The problem is very little internationally is impacting on Israeli Government policy, if the truth be told.

Very little is being done with our clout internationally.

Israel enjoys strong support from the United States Government on a continual basis. That is why I suggested that the Deputy should raise it more vociferously. My sense of it is that Sinn Féin goes silent when it comes to Capitol Hill. I take it that the Deputy is sincerely behind the issue but-----

The Taoiseach should do his job and not worry about Capitol Hill. He should worry about here and what is done here in the name of the Irish people.

The Taoiseach, without interruption.

I am not worried at all but the Deputy knows there is an inextricable link with US policy underpinning and supporting Israeli Government policy.

The Taoiseach cannot change American policy, he can change Irish policy.

We have put it in the programme for Government. A former Minister for Foreign Affairs from Fianna Fáil, the late Deputy Brian Lenihan senior, was the first Minister in Europe to recognise the right of Palestinians to a homeland.
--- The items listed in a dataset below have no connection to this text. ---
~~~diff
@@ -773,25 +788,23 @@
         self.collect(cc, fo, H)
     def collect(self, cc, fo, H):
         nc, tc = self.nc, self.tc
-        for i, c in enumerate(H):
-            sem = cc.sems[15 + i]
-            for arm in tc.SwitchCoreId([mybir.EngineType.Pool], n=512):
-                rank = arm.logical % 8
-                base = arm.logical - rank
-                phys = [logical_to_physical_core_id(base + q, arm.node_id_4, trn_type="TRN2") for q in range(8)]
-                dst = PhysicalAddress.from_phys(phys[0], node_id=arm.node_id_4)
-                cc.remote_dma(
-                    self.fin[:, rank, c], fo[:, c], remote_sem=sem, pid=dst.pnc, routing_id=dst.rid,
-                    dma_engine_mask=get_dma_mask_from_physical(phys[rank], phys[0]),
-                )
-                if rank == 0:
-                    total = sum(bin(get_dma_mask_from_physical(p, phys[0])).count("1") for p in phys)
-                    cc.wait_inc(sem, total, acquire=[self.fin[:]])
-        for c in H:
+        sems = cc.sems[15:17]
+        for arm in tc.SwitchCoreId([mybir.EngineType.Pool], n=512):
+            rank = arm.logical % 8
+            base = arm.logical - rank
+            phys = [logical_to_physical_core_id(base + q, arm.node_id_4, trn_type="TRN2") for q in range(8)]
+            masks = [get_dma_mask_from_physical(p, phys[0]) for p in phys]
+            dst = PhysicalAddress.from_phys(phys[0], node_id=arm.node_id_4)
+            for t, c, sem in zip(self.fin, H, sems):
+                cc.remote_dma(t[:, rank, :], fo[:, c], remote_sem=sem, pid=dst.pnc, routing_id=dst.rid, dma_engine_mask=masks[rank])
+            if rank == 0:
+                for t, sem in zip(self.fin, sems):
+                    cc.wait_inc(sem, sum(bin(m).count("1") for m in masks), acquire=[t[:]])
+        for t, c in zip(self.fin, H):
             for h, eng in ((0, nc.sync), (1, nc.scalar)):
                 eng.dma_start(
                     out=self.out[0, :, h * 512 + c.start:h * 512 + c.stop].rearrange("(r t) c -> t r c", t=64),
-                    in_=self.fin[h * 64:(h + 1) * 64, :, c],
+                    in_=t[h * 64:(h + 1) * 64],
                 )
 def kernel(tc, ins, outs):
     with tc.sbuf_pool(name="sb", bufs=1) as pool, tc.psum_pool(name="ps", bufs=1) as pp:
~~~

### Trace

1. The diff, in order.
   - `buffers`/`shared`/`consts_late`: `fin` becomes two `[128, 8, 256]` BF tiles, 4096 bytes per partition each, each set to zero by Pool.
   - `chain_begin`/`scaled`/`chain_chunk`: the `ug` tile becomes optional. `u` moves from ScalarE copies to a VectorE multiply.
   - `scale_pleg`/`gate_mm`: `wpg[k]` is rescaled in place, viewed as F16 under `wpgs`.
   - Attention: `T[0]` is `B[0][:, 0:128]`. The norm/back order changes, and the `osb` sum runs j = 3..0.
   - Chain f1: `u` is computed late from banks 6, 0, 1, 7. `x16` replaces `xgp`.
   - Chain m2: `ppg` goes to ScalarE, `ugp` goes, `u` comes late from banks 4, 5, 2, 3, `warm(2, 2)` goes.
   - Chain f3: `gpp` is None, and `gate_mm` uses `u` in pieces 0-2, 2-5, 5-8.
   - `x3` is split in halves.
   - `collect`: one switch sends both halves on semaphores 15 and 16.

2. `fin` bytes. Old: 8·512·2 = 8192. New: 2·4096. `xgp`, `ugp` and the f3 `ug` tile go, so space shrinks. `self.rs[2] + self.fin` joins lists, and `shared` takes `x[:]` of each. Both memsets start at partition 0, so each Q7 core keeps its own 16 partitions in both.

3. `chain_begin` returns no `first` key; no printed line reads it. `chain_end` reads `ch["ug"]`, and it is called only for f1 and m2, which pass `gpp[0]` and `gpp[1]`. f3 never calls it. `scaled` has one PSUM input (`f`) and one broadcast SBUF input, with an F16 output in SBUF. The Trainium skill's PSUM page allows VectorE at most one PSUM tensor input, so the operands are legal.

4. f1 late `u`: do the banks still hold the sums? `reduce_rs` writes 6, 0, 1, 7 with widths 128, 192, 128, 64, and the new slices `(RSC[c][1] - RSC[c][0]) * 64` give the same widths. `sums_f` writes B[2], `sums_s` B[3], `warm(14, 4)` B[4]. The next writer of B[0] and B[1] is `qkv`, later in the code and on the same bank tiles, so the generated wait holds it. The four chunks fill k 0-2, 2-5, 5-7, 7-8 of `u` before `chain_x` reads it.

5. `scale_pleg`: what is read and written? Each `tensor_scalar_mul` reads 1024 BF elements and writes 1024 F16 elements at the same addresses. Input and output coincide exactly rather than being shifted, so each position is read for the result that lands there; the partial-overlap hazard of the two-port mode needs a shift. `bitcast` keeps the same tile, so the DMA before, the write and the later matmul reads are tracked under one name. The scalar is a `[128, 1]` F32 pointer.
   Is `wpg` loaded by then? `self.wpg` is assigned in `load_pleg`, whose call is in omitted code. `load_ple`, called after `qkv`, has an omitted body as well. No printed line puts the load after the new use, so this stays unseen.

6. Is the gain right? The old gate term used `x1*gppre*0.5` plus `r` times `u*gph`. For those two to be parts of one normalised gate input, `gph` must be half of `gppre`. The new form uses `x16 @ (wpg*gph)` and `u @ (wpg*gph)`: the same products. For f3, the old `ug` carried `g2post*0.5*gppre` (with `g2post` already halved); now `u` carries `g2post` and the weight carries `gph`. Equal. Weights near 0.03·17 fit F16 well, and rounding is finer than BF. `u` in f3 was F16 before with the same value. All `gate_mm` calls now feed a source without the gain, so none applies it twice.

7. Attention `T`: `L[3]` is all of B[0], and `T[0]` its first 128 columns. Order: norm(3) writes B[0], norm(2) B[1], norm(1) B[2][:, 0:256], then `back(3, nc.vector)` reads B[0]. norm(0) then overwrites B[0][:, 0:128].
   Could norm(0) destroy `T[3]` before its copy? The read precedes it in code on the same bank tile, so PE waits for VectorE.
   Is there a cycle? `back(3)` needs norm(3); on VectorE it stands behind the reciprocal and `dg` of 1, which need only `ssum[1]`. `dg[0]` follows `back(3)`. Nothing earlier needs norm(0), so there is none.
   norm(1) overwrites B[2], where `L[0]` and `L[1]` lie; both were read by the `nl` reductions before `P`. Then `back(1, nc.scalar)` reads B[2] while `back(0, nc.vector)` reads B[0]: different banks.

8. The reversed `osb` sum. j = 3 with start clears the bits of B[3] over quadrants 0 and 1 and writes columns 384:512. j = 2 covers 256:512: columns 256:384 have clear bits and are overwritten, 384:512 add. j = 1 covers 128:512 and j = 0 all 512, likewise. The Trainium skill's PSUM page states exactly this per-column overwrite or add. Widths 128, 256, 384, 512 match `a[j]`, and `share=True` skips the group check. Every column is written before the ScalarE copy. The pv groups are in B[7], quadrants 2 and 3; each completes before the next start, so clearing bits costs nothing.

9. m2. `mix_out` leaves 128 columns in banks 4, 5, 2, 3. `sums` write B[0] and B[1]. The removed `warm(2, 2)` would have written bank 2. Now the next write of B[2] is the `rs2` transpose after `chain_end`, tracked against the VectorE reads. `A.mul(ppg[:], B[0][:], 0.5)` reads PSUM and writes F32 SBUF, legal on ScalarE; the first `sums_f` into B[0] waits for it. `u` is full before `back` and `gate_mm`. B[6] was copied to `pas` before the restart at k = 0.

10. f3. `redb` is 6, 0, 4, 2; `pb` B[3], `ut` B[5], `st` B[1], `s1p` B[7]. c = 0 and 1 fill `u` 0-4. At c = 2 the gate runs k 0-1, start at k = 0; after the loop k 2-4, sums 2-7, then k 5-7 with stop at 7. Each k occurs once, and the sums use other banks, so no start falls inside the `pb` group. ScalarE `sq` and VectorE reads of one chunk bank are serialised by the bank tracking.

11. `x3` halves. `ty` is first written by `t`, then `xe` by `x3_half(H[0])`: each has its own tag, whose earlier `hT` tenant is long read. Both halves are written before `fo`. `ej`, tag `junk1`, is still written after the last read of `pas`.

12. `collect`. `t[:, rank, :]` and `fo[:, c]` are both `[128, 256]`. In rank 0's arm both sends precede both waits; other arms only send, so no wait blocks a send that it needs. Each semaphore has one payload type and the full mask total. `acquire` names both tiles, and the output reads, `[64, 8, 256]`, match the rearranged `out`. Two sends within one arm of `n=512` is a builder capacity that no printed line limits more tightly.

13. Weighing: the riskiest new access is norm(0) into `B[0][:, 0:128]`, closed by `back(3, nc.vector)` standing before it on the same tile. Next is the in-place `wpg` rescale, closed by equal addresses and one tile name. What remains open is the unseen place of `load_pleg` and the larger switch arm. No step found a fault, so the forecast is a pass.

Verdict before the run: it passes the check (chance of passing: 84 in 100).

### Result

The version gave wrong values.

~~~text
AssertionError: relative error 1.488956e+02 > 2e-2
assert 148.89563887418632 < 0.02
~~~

We are very committed to this. This is about strategy and how to do it best; that is what this is about. I would like Israeli Government policy to change and for there to be a two-state solution but we will work within a framework that can enable us to do that and we will continue to support Palestinians in their basic entitlements to housing, education and healthcare as we have done consistently over many years, and per capita above many others.
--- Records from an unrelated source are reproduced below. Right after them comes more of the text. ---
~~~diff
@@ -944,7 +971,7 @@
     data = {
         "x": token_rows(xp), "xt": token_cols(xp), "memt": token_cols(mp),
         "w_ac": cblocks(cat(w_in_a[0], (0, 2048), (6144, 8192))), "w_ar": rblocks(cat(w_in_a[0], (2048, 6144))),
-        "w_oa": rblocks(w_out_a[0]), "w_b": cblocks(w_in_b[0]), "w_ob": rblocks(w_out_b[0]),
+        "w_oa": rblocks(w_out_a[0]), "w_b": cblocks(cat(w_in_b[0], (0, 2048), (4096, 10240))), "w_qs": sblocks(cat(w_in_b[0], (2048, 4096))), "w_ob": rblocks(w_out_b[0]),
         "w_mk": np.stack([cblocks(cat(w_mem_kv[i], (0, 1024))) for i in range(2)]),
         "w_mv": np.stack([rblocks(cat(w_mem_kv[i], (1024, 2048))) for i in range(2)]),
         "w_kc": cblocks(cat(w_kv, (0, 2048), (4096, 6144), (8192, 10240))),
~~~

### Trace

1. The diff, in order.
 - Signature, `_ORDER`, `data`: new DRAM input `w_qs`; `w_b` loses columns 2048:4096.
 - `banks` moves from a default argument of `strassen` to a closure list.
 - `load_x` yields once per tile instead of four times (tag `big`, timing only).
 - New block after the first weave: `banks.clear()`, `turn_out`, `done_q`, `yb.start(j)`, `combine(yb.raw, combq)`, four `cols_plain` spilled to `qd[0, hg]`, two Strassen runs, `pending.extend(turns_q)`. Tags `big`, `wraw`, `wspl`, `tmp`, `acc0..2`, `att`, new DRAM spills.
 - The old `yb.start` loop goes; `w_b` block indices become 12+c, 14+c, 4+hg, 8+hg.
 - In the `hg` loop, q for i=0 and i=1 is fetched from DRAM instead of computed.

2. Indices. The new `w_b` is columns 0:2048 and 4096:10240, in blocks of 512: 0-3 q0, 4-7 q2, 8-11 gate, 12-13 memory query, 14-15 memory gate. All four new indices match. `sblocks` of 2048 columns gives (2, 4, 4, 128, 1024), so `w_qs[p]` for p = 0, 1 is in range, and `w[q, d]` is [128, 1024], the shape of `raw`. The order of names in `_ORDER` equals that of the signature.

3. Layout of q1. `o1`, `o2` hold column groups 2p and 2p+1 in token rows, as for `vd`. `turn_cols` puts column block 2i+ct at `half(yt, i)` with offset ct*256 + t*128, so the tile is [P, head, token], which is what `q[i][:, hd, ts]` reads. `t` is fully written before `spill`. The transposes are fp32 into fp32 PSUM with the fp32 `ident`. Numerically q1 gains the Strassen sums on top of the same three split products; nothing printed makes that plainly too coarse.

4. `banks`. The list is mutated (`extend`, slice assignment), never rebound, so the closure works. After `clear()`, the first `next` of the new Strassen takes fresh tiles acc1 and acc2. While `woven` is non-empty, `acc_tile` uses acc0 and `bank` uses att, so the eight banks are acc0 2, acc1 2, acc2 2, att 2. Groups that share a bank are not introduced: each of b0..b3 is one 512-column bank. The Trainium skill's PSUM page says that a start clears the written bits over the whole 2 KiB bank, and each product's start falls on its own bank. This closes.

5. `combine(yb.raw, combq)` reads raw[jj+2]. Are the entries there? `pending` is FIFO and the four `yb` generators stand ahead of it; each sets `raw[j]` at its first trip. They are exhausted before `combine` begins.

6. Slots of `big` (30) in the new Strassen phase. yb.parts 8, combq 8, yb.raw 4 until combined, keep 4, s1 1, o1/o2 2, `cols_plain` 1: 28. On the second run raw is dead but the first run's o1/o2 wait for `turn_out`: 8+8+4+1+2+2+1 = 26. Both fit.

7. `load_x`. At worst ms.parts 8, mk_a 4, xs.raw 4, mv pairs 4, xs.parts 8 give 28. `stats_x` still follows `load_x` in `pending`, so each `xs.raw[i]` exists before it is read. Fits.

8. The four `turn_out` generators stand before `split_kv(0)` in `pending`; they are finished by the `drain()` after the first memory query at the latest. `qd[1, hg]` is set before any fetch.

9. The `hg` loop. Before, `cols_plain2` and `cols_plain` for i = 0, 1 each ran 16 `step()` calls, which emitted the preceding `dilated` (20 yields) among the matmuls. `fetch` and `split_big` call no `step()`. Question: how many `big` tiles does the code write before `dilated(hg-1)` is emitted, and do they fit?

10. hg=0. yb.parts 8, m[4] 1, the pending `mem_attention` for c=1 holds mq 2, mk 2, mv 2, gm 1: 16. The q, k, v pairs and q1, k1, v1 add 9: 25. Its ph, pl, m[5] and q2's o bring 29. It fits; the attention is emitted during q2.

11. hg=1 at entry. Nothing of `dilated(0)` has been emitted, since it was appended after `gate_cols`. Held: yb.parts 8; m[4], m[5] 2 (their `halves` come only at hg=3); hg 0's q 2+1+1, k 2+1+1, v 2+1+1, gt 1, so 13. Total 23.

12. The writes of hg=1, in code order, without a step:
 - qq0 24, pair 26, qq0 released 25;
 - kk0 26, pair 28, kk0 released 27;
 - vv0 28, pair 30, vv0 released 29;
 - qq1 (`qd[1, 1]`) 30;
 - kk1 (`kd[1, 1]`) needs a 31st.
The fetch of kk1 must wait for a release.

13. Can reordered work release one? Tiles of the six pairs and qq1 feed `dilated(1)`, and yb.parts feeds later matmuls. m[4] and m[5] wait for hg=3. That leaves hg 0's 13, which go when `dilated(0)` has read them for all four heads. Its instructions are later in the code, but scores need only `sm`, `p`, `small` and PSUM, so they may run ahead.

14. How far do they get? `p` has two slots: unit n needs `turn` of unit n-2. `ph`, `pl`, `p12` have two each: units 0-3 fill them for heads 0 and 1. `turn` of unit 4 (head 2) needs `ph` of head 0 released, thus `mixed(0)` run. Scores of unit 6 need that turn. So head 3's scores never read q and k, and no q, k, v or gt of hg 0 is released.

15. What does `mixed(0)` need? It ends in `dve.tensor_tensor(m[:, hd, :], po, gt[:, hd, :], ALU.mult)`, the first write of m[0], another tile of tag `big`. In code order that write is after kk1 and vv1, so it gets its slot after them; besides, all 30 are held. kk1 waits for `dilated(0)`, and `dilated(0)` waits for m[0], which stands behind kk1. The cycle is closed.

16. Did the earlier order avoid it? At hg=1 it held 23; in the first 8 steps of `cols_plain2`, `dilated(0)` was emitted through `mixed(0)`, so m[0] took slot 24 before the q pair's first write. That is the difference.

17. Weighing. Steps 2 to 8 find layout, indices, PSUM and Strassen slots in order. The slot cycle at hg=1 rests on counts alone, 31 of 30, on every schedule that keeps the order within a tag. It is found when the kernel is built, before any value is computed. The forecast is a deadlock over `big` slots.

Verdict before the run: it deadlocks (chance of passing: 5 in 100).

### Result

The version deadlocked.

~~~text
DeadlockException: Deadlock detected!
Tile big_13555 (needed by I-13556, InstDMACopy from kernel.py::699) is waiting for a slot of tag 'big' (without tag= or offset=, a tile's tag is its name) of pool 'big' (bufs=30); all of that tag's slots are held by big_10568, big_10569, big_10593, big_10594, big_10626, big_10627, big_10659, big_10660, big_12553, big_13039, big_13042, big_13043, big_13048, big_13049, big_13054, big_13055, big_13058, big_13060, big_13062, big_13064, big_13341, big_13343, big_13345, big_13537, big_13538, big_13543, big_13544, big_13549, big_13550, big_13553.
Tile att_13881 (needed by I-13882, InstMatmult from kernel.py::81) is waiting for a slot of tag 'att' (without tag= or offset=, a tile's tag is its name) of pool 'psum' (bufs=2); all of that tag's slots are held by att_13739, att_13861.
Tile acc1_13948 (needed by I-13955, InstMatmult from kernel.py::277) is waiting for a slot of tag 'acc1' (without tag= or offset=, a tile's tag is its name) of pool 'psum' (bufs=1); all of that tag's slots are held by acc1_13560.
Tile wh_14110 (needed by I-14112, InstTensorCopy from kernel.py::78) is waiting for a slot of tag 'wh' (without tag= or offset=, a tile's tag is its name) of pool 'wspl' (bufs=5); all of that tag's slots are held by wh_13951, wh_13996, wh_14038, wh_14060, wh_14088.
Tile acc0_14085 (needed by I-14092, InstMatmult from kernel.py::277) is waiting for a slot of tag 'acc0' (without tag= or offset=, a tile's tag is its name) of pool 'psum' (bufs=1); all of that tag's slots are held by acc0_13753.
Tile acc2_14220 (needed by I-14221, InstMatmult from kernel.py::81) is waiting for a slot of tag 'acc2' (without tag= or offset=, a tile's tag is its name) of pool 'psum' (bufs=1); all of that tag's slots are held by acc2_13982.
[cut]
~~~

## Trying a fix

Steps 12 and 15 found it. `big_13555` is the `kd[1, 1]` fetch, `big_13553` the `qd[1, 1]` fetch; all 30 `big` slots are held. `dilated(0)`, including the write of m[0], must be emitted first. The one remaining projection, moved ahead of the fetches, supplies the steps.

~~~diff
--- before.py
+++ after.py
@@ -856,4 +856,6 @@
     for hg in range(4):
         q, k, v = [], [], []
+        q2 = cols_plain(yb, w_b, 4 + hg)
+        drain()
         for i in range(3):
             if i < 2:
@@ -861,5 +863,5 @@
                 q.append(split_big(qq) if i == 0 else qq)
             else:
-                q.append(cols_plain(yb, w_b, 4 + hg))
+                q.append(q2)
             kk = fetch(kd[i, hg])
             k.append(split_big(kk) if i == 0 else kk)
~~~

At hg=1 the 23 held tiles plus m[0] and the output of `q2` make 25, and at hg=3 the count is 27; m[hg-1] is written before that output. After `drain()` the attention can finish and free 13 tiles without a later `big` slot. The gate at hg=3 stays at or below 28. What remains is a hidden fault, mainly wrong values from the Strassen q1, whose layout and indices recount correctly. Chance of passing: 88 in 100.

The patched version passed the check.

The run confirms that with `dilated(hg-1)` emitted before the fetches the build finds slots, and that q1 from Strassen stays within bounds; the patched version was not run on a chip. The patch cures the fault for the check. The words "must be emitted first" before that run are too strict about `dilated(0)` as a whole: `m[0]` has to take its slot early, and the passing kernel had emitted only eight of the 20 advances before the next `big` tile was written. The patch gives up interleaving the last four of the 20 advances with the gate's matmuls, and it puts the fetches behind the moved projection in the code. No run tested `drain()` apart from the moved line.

To respond to Deputy Boyd Barrett, many State-owned healthcare centres have had huge challenges with Covid-19, some worse than nursing homes in the private sector. Some of the significant clusters happened in some elderly care settings within the State system. I agree it is wrong to sell and close down those nursing homes but the State does not have the constitutional or legal framework to stop people making decisions of that kind. The Deputy knows that and yet he says we should go in and stop it. It is easier said than done.

They should not control the health service.

We must change the model of caring for our elderly. That is what the programme for Government is committed to in home and community based interventions as well as long-term nursing home care, for which there will always be a need.